Fro where do you get 2GB of "extra memory"? Is it per node or per cluster?
[pk] - This was the recommendation from QE based upon some analysis we did at Concur. Would be extremely helpful to get accurate and specific sizing information, and what takes up that size in whatever form.
[pk] - Just wanted to clarify that these are requested to be displayed per-replication stream in the XDCR configuration section...not the graphed stats.
[jx] - Oh, I thought these new stats are in Outbound XDCR section, which is graph and per replication base. Why do we need a separate stat at different places?
[pk] - This has to do with how and why these stats are being consumed. When a user is looking at their cluster to determine the replication status, it will be much easier to look at all the streams together...this is much harder to do when you have to click into each bucket and look at each individual stream. It's in the same line as why we have item counts on the manage servers screen.
[pk] - Can you explain further the difference between the secs in checkpointing meausurement and the secs in replicating measurement? Will those be renamed/removed?
First, both are aggregated elapsed time from each vb replicator.
"secs in checkpointing" means how much time XDCR vb replicator is working on checkpointing.
"secs in replicating measurement" means how much time XDCR vb replicator is working on replicating the mutations.
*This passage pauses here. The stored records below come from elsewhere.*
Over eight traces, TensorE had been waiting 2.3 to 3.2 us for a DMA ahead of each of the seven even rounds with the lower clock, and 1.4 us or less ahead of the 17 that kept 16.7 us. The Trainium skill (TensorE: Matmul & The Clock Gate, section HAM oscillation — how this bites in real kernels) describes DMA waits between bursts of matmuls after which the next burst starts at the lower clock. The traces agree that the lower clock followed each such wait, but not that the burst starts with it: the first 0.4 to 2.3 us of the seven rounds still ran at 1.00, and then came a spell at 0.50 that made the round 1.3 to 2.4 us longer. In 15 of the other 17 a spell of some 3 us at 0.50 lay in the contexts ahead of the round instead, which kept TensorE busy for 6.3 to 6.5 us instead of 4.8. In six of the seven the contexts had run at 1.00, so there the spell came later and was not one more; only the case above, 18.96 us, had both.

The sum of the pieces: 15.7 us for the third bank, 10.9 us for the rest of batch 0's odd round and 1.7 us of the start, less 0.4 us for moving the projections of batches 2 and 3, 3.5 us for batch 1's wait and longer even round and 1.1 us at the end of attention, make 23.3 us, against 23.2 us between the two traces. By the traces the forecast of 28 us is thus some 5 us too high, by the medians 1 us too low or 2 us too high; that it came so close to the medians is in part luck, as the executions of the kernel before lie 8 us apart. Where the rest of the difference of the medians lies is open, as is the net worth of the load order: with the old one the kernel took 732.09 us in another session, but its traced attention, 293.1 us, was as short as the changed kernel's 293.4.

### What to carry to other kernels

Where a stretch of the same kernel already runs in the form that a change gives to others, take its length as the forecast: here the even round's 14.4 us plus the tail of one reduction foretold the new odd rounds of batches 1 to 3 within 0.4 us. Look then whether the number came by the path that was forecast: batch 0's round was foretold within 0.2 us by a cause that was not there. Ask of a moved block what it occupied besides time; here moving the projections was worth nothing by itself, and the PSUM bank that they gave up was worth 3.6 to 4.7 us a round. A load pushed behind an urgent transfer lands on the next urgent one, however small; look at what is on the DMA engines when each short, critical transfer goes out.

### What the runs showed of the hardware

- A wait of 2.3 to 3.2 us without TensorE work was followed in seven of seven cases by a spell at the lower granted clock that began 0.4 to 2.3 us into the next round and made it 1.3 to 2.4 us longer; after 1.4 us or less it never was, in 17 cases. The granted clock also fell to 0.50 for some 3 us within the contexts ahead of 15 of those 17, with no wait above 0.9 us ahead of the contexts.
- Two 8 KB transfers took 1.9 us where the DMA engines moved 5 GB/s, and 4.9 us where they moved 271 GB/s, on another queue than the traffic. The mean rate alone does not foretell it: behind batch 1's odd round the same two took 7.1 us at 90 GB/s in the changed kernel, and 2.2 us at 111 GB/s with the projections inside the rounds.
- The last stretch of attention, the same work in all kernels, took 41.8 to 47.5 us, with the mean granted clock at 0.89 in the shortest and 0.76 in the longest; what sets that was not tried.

By monitoring these two stats, we can have some idea where XDCR spent the time and what XDCR is busy working on.
For these two stats, I understand they may create some confusion at customer side. As Ketaki said, these stats are still useful for QE and performance team. If customers really dislike these stats, we can remove them. Personally I am OK with either.
[pk] - Thanks for the explanation. I would still advocate for removing them. The main reason being that they do not materially help identify any issue or behavior after the cluster has been running for an extended period of time. The up-to-the-second monitoring of these stats will show an extremely high number for both after just a few days or a week of a replication stream running...let alone multiple weeks or months. I can definitely see that they would be useful when debugging the initial stream or trying to identify an issue, but I would ask that they be moved to the log or other stat area outside of the UI.
Which leads me to another question Do we have documented already (or can you help with that) where and how to get these "other" stats regarding XDCR? Is there only a REST API to query? Are they printed into some log periodically? Could we get that detailed and written up?